The problem →
Copy each line of the listing where the word "four" can be found.

Data →
[Start of Attachment]

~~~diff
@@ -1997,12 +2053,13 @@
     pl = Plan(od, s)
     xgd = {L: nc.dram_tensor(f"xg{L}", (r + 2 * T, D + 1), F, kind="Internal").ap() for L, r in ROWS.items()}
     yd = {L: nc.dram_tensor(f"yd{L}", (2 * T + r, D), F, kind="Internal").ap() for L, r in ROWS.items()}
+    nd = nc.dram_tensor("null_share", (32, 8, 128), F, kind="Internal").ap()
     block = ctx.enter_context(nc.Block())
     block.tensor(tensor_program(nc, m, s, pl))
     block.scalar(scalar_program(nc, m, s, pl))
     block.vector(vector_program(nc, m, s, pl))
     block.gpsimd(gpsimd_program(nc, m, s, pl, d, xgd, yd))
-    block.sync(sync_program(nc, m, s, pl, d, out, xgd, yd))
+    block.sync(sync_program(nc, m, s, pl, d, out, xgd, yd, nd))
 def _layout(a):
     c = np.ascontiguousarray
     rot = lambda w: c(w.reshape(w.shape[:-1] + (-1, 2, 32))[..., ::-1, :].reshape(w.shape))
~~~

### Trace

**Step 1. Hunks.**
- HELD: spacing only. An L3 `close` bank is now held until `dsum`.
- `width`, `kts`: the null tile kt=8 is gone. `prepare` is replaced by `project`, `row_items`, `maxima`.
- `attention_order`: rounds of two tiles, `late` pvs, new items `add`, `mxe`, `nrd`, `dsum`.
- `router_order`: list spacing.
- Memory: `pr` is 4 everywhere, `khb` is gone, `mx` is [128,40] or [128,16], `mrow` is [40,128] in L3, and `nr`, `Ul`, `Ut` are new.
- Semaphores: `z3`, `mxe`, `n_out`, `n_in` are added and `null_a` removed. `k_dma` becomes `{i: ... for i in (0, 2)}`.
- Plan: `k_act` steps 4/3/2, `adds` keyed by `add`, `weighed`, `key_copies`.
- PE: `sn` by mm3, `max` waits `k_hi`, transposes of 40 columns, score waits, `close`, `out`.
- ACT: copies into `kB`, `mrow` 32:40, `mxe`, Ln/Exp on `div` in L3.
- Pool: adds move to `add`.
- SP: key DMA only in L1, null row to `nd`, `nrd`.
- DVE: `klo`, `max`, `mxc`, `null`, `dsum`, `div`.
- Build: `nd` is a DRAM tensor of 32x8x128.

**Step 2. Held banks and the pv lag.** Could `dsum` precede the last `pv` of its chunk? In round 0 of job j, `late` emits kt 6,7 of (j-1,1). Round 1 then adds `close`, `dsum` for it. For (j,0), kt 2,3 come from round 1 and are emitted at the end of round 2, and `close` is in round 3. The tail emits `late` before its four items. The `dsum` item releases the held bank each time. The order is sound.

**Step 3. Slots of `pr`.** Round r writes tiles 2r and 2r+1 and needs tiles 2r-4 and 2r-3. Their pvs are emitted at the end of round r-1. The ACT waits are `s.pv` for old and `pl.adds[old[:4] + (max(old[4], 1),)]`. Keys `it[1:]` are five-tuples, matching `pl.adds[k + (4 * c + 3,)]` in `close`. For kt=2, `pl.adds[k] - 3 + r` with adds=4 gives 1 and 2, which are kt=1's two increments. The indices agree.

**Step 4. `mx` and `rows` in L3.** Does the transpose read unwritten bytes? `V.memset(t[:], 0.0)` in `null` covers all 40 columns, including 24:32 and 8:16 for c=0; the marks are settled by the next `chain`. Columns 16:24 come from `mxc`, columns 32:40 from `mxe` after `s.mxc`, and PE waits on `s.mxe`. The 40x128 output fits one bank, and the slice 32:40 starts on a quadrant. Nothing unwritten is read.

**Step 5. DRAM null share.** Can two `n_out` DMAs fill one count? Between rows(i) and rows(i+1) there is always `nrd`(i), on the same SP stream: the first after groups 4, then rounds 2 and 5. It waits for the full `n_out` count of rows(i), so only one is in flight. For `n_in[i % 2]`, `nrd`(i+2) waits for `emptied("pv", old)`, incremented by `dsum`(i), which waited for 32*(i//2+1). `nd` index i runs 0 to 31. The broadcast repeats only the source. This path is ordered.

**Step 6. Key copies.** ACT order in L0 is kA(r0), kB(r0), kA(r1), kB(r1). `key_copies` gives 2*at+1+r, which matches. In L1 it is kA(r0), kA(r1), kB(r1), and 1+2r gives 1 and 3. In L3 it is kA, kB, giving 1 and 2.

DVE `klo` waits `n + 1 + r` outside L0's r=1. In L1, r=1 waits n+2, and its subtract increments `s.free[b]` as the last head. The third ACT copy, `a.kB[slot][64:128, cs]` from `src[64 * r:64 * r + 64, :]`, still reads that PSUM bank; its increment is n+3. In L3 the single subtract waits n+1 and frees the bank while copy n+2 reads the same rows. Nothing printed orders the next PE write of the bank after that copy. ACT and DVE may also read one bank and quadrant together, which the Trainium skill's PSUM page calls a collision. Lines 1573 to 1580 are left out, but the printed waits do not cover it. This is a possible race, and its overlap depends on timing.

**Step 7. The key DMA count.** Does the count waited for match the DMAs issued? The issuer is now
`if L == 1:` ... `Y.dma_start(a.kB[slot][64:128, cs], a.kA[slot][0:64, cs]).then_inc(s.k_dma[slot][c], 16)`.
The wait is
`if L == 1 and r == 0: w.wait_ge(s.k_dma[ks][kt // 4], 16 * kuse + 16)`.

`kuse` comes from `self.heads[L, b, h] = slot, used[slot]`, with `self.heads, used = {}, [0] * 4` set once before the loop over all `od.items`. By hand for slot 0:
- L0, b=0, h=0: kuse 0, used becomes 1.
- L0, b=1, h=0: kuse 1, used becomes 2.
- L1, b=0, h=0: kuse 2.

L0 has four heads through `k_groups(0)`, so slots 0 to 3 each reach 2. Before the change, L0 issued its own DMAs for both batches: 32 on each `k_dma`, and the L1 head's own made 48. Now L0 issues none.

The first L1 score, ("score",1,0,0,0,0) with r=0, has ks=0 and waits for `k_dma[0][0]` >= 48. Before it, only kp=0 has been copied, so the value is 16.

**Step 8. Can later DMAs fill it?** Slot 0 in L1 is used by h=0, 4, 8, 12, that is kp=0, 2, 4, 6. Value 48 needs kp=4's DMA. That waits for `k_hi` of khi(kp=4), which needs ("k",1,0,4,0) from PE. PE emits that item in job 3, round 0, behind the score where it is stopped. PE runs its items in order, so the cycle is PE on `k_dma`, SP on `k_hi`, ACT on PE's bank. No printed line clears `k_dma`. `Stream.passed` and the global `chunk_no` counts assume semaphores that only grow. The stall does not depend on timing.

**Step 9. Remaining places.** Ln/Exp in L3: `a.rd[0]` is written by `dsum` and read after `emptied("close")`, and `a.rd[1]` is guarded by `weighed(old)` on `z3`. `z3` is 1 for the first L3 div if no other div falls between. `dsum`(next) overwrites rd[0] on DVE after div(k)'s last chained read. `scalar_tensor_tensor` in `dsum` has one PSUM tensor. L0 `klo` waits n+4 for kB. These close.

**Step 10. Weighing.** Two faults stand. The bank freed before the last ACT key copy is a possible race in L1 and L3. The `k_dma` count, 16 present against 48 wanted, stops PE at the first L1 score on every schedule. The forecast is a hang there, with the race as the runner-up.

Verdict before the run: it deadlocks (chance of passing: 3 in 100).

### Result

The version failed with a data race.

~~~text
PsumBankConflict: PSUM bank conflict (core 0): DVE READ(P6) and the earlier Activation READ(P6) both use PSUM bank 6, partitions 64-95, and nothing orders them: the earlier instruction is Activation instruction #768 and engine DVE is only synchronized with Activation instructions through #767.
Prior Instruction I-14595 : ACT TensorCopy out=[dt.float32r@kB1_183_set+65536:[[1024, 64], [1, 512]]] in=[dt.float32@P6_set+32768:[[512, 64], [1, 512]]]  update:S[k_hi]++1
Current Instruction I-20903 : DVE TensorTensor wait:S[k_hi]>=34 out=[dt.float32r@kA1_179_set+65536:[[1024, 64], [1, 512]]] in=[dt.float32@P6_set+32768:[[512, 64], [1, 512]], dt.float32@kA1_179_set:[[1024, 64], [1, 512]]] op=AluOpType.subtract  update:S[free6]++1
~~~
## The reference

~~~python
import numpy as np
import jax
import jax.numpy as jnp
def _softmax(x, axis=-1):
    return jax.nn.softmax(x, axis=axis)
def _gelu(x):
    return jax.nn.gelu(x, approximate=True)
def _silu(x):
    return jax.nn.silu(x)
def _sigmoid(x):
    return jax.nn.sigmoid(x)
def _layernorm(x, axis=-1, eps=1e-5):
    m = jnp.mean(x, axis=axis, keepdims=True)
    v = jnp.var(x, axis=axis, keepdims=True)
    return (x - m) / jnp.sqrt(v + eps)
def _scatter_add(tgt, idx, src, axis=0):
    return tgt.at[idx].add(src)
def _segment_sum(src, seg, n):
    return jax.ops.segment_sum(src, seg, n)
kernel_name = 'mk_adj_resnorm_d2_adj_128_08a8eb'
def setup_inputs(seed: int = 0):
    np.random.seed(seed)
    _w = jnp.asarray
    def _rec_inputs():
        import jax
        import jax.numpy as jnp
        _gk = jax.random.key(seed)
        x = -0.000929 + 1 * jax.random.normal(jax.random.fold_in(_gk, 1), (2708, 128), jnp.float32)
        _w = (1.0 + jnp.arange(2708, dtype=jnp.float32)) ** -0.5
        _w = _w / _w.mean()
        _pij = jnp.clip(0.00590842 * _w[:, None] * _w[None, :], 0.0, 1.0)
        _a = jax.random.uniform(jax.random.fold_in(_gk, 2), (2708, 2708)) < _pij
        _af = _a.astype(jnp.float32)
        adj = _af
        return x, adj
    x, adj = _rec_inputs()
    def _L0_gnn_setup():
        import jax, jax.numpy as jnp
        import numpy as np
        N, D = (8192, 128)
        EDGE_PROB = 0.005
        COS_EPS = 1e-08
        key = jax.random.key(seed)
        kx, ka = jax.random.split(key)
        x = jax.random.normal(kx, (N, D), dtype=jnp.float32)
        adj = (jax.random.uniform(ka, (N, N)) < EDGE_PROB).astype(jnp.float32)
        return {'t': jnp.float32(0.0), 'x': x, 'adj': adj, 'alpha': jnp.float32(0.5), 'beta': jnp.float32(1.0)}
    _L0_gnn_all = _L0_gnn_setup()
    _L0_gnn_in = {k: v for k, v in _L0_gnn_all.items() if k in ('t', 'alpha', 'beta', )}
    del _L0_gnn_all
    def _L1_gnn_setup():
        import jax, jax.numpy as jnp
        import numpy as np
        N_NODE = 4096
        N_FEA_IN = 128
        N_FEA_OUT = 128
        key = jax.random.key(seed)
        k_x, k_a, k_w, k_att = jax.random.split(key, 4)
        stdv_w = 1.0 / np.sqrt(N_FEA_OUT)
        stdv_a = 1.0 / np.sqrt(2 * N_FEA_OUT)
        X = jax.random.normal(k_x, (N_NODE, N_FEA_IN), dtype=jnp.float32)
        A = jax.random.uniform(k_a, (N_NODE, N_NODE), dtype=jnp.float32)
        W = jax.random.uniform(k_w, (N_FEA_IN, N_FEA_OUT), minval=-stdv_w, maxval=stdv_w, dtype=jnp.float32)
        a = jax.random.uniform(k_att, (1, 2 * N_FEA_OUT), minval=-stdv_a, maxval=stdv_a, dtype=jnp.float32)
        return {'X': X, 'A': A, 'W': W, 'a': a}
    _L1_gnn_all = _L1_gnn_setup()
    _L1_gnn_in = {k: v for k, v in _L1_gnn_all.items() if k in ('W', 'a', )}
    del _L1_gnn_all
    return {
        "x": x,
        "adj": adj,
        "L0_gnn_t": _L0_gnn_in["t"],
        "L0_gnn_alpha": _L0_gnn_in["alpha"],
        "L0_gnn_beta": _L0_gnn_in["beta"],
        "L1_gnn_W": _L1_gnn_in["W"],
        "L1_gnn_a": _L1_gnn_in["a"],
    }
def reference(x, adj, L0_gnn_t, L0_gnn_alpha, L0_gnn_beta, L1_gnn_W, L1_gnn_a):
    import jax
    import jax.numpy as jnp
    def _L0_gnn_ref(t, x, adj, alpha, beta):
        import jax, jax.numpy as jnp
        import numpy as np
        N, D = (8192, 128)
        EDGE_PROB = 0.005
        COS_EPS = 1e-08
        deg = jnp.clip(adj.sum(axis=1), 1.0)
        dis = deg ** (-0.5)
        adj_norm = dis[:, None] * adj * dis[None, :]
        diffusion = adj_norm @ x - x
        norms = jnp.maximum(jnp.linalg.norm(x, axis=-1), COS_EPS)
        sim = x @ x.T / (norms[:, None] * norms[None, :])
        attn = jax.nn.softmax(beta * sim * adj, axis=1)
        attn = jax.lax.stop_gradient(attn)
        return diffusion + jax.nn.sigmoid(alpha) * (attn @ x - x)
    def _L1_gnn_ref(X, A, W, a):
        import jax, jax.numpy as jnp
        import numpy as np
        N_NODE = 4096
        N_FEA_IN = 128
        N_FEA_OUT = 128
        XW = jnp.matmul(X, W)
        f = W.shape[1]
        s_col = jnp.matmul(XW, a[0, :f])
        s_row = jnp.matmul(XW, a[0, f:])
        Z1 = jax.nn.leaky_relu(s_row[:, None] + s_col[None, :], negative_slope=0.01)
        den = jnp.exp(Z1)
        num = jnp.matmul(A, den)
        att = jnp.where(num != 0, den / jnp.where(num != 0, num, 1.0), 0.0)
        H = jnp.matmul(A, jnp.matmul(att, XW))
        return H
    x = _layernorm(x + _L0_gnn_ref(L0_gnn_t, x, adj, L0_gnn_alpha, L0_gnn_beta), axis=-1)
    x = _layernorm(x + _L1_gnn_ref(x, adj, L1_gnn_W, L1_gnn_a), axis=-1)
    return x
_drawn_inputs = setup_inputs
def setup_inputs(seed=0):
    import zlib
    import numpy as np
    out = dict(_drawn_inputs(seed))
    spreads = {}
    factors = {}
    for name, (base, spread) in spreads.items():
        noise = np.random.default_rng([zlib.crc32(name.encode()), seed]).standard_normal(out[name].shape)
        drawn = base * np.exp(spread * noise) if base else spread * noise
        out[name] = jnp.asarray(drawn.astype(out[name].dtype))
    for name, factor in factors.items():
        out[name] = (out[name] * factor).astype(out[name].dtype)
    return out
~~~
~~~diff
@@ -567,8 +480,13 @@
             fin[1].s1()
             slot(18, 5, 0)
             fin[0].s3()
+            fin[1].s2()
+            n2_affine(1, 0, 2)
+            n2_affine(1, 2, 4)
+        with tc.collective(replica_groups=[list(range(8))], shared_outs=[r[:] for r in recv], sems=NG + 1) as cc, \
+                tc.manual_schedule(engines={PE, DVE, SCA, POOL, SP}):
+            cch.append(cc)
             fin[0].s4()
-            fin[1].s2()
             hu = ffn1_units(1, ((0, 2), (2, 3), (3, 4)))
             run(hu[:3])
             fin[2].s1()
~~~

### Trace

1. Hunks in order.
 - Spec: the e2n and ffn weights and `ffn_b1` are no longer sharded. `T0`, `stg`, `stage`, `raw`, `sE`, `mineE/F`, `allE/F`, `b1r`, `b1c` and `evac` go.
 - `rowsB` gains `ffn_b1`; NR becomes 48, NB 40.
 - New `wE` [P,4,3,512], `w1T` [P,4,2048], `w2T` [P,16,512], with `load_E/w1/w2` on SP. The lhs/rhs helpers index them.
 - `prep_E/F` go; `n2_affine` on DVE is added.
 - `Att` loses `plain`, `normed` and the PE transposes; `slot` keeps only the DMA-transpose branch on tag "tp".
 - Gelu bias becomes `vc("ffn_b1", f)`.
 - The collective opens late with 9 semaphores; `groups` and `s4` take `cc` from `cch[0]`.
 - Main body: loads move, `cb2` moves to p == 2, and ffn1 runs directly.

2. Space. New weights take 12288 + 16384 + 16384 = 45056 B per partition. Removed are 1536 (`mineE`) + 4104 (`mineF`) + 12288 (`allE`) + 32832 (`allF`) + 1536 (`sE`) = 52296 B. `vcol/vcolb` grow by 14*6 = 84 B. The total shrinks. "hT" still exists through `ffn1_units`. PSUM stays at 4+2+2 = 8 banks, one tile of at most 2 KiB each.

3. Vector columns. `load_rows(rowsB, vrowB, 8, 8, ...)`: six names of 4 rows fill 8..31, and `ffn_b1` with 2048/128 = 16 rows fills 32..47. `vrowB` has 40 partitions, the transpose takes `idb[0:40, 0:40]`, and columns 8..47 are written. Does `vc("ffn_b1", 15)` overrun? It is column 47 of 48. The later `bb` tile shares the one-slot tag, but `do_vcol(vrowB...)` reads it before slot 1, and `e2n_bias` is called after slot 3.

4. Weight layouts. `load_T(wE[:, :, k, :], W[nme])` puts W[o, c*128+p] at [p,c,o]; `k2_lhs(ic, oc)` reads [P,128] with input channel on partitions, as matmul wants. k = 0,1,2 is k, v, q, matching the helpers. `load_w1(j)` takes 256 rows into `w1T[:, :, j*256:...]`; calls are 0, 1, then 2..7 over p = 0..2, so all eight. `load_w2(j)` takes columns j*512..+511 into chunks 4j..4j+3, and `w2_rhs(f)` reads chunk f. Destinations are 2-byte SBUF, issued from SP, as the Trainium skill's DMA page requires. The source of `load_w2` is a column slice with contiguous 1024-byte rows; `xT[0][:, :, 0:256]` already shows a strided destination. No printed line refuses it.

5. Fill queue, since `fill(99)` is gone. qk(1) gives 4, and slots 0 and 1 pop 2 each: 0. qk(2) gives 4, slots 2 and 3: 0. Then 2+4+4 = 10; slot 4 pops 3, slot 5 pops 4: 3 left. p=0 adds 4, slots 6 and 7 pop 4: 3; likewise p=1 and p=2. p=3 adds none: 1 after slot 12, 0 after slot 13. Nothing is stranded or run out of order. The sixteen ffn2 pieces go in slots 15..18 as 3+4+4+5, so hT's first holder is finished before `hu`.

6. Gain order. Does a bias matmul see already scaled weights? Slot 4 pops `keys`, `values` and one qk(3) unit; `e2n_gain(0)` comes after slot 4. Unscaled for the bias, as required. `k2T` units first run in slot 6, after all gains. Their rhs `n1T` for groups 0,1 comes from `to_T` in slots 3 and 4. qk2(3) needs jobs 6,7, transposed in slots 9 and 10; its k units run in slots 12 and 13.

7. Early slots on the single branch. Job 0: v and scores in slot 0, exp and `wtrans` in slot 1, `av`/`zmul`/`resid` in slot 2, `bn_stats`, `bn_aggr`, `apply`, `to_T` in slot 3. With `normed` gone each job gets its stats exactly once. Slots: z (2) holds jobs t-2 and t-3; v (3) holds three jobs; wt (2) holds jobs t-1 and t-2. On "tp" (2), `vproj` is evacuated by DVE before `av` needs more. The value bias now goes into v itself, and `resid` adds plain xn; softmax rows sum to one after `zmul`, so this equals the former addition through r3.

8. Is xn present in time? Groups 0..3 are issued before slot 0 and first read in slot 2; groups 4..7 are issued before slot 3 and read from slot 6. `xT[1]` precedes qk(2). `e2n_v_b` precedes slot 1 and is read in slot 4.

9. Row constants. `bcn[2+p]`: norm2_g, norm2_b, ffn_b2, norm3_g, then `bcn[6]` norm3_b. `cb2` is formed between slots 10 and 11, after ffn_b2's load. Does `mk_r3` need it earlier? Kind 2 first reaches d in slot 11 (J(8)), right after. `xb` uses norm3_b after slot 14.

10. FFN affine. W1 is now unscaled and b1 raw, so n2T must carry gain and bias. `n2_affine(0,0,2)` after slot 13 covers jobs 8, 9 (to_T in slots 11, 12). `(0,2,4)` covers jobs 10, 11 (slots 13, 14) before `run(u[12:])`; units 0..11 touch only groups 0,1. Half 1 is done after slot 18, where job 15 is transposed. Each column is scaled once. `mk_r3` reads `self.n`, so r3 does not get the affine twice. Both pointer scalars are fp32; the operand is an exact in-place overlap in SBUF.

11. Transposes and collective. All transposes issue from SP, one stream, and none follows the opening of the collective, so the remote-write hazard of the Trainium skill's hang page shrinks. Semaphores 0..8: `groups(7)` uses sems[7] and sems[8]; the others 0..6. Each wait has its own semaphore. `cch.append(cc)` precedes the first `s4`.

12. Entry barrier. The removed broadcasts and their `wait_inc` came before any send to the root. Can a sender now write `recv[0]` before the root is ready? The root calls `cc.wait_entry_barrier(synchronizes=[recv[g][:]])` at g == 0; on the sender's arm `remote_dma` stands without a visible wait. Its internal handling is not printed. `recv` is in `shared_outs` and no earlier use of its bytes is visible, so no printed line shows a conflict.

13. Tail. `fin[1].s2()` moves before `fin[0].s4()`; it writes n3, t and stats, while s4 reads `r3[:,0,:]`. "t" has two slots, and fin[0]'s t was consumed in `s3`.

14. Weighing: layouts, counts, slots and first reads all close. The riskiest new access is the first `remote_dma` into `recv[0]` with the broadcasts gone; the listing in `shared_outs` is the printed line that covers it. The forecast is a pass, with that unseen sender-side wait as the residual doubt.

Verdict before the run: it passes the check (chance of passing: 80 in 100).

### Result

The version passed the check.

[End of Attachment]

Response →
**Step 2. Held banks and the pv lag.** Could `dsum` precede the last `pv` of its chunk? In round 0 of job j, `late` emits kt 6,7 of (j-1,1). Round 1 then adds `close`, `dsum` for it. For (j,0), kt 2,3 come from round 1 and are emitted at the end of round 2, and `close` is in round 3. The tail emits `late` before its four items. The `dsum` item releases the held bank each time. The order is sound.
L0 has four heads through `k_groups(0)`, so slots 0 to 3 each reach 2. Before the change, L0 issued its own DMAs for both batches: 32 on each `k_dma`, and the L1 head's own made 48. Now L0 issues none.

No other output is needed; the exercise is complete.